The problem the NZRL have is the images of the ferocious hits and reckless tackles presented in the game's showpiece competition are at odds with the culture they are trying to create in their domestic game.

"The next generation of kids, they all see [the big hits] on the TV and they all want to be Sonny Bill Williams - I guarantee when he is back in league he'll rediscover his shoulder charge skills - so we have to keep re-educating our communities that that's what is on TV, but it's not our game here."

Australian league administrators are slowly waking up to the concerns over the long-term health effects of multiple concussions.

The growing body of research in the US, which has found a link between repeated head knocks and long-term neurological disorders in NFL players, has created a legal firestorm for the game's administrators.

In the States, more than 2000 former players are suing the NFL, claiming that the dangers of the sport were hidden from them.

Perhaps aware of the potential legal ramifications if they fail to act, the NRL moved to impose stricter concussion guidelines this season.

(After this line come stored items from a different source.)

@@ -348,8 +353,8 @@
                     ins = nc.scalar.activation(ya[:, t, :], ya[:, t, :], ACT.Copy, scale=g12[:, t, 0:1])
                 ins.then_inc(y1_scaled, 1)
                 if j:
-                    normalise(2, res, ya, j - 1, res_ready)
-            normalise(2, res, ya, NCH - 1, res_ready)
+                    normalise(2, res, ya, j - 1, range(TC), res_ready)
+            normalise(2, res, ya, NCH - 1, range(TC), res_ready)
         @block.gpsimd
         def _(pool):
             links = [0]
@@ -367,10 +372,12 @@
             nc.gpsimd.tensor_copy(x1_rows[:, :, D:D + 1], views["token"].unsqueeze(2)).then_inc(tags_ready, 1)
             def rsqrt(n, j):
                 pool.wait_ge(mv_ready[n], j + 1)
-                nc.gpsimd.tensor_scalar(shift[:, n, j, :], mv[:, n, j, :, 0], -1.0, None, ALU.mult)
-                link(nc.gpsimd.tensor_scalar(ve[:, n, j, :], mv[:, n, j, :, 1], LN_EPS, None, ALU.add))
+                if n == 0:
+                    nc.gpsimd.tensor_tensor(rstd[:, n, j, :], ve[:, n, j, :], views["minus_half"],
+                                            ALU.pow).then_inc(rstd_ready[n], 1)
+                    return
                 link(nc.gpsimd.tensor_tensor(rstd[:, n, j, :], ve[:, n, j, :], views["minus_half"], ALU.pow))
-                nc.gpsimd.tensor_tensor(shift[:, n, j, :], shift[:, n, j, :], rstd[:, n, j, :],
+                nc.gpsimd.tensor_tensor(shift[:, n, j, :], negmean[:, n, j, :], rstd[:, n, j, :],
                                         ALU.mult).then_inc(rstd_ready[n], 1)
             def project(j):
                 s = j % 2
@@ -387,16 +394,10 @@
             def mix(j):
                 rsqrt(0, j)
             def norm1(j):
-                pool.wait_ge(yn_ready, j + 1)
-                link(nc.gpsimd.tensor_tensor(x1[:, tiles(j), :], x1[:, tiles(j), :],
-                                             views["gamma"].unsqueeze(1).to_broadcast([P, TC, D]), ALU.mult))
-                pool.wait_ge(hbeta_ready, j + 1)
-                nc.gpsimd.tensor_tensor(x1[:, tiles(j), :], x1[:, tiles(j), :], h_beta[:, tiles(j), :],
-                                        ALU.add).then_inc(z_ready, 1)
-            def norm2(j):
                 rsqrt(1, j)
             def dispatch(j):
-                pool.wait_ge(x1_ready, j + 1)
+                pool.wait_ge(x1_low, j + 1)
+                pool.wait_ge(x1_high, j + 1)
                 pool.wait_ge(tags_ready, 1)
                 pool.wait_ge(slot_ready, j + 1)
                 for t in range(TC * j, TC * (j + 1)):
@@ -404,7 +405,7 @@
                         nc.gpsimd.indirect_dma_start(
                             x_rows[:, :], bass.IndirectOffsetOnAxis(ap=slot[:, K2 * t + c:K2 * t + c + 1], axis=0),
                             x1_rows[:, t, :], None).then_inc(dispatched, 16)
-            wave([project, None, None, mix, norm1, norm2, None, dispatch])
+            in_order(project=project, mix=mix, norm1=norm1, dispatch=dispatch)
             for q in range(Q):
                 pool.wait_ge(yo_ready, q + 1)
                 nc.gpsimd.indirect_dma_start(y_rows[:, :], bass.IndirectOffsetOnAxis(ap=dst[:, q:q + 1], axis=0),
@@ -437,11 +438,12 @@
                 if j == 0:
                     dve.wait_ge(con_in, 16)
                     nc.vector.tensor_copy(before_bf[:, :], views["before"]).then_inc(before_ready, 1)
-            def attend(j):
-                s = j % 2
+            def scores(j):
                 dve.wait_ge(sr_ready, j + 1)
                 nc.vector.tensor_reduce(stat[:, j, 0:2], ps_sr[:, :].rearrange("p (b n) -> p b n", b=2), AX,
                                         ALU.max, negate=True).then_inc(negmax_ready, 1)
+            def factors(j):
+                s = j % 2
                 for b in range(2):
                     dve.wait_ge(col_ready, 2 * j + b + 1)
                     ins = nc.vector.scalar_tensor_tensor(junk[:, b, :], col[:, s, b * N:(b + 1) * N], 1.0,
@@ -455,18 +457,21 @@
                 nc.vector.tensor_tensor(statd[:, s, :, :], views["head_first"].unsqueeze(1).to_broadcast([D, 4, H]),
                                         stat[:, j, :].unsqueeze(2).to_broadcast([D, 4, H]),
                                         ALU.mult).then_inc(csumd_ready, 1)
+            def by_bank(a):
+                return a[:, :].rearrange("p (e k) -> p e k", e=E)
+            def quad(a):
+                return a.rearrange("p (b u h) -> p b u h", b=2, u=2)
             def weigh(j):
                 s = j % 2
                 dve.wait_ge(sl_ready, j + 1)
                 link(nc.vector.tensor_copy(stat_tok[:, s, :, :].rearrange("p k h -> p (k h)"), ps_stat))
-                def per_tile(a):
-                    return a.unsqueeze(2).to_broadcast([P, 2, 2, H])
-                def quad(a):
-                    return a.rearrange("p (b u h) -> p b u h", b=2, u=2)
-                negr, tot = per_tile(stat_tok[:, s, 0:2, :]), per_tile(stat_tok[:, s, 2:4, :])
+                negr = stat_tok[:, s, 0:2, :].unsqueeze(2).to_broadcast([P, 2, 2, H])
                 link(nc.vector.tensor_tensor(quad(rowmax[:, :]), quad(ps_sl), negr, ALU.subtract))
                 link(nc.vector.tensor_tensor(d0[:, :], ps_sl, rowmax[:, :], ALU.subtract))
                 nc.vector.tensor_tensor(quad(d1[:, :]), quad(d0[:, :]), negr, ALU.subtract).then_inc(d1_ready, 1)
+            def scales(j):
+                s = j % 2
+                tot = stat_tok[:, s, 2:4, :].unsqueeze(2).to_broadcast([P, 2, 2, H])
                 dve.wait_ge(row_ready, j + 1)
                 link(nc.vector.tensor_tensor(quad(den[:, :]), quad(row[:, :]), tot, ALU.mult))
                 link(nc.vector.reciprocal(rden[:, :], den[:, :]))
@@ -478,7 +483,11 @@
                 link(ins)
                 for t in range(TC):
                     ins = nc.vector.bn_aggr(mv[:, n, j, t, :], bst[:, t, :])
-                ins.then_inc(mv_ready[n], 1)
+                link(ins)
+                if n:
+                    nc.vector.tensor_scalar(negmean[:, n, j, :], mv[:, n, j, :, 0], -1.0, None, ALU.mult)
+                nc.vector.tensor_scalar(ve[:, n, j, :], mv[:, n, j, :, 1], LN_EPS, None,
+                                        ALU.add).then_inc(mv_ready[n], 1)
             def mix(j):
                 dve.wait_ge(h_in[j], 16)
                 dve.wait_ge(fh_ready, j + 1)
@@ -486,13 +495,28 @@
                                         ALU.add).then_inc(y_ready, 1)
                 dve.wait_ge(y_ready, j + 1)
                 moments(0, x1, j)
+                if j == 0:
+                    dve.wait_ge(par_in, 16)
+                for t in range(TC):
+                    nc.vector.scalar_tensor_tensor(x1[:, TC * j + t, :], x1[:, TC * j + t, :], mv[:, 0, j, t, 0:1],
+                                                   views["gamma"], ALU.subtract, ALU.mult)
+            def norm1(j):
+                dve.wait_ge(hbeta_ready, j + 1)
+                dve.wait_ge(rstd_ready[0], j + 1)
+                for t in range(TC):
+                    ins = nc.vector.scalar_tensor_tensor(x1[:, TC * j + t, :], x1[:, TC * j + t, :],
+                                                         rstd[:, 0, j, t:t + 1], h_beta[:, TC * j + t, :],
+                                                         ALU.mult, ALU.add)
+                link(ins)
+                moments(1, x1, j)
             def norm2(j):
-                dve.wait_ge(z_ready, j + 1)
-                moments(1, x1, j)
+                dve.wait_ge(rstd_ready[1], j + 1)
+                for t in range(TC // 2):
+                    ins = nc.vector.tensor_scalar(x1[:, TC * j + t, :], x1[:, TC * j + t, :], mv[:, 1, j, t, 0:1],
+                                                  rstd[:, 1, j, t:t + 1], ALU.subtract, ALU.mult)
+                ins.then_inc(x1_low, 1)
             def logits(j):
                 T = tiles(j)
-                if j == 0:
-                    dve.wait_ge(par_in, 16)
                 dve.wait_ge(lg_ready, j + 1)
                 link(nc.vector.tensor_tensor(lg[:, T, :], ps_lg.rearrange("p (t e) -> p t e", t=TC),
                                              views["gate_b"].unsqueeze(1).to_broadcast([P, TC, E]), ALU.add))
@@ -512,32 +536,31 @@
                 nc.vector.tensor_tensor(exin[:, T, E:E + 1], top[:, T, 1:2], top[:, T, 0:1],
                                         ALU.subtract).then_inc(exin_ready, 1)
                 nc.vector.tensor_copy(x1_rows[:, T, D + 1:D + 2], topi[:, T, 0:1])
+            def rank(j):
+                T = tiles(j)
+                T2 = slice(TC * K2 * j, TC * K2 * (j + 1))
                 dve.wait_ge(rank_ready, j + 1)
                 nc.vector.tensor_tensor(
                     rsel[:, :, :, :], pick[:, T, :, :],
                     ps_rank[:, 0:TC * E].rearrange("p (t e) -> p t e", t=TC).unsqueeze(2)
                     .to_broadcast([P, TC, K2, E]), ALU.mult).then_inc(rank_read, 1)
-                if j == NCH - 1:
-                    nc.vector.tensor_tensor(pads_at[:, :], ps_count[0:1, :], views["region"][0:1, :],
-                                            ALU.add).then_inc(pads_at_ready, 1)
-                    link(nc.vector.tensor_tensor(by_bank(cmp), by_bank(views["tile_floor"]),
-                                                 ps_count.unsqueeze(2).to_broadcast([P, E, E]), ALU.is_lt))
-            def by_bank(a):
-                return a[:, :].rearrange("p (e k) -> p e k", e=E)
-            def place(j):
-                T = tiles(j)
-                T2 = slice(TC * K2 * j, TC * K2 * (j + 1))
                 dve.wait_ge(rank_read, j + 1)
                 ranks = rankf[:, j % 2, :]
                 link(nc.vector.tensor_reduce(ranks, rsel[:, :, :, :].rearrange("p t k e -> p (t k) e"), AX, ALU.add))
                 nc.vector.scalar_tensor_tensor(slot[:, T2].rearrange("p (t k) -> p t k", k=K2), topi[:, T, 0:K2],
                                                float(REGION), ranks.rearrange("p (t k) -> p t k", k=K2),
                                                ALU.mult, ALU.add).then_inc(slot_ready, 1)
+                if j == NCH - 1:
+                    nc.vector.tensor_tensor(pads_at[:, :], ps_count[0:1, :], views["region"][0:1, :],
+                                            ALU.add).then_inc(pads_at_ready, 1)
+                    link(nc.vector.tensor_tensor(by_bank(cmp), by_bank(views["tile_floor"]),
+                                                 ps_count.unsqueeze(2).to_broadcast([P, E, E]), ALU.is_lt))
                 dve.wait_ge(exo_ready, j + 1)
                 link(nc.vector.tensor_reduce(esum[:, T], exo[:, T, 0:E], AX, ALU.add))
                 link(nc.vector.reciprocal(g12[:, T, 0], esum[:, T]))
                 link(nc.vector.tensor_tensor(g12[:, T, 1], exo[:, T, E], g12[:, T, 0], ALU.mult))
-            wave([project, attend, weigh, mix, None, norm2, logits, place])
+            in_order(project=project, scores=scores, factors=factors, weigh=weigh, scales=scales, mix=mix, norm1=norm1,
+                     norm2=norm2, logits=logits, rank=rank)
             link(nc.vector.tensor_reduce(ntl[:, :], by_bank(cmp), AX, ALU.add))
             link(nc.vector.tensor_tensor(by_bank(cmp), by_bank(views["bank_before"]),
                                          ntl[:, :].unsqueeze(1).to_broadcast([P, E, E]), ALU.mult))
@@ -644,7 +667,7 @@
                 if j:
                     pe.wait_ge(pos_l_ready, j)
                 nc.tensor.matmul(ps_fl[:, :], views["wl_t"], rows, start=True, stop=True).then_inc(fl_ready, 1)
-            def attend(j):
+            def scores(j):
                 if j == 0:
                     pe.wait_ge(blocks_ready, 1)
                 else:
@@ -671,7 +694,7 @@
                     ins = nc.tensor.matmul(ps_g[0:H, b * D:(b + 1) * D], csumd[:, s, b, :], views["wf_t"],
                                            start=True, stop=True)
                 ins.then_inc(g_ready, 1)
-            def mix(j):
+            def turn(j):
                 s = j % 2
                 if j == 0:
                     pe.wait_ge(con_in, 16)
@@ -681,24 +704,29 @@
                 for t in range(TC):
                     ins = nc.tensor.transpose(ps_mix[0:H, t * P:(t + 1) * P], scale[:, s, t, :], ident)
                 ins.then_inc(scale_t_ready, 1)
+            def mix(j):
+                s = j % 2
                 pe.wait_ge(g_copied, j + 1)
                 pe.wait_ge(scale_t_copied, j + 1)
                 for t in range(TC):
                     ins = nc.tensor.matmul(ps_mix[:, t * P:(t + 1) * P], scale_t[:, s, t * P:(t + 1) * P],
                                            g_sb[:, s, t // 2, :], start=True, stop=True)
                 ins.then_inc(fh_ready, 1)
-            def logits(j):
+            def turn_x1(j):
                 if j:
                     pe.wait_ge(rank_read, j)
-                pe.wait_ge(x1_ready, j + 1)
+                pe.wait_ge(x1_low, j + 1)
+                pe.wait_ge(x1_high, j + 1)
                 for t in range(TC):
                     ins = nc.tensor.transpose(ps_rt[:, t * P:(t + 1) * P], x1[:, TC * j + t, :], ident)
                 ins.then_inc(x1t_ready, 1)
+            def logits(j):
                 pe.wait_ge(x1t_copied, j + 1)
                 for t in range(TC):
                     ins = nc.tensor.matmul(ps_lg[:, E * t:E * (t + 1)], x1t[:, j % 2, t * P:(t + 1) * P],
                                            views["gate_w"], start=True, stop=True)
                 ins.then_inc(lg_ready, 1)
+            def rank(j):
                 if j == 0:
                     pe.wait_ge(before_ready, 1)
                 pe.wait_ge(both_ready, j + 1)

In what was hailed as a landmark step for the competition, official guidelines on head-trauma incidents were included in the game's rules.

Clubs can be investigated and sanctions imposed if they do not adhere to the guidelines, which require players who have suffered a head knock to undergo specific cognitive tests before playing on.

Despite the weekend's example, NRL chief medical officer Ron Muratore believes the message on the seriousness of head knocks is getting through.

Now the push is on to ban the shoulder charge following a spate of head injuries this season from the spectacular but controversial tackling technique.

The Australian Rugby League is reviewing the legality of the tackle, setting up a committee of medical experts to investigate the impact shoulder charges can have on a player's neck, head and brain.

As part of the review, the ARL have invited Guttenbeil to discuss the effect it has had in reducing injuries in New Zealand competitions.

"It's a good sign," he says. "In the past they wouldn't listen to us at all, but they're actively asking for our input."

It seems players here don't always listen either.

One Aucklander who played league at club level, who wanted only to be known as Scott (to protect his club), gave up league this season because of concerns over his health after he began experiencing debilitating tremors and migraines.

The reserve-grader had been "knocked out cold" five times and had suffered "countless" concussions.

Yet for most of these events he did not get medical clearance before returning to play, nor did the club monitor his health.

Scott said his club only imposed the three-week stand-down rule if a player had been knocked out, despite NZRL guidelines emphasising that players do not need to lose consciousness to be concussed.

As the concussions mounted, so too did the negative health effects.

On top of the migraines, which he says can level him for days, Scott began suffering from tremors.

The 27-year-old works in cardiology and says he made the decision to give up league for the sake of his career.

"I didn't want the impacts affecting my job. League doesn't pay the bills - work does," he says.

"I just thought the longer I keep playing, the more damage I'm going to do.

"A lot of my teammates didn't understand my situation; they wanted me to keep playing."

Guttenbeil admits breaking the cultural belief among players and coaches that a player was "a wuss" if they did not insist on playing on after suffering concussion is the biggest challenge for administrators.

League is viewed as a hard man's game and that means being able to take the hits as well as dishing them out.

"It's a challenge for malehood isn't it? It's a societal thing. We're told that to be a man you get knocked down and you get up and keep on running. If your leg is broken you bandage it up, you'll be right," he says.

"Every coach, trainer and manager around the country is educated about their obligations to their players, and in the most part they are doing a good job of it."

As for Bellamy and those guardians of the billion-dollar television industry across the Tasman, it appears they have some work to do.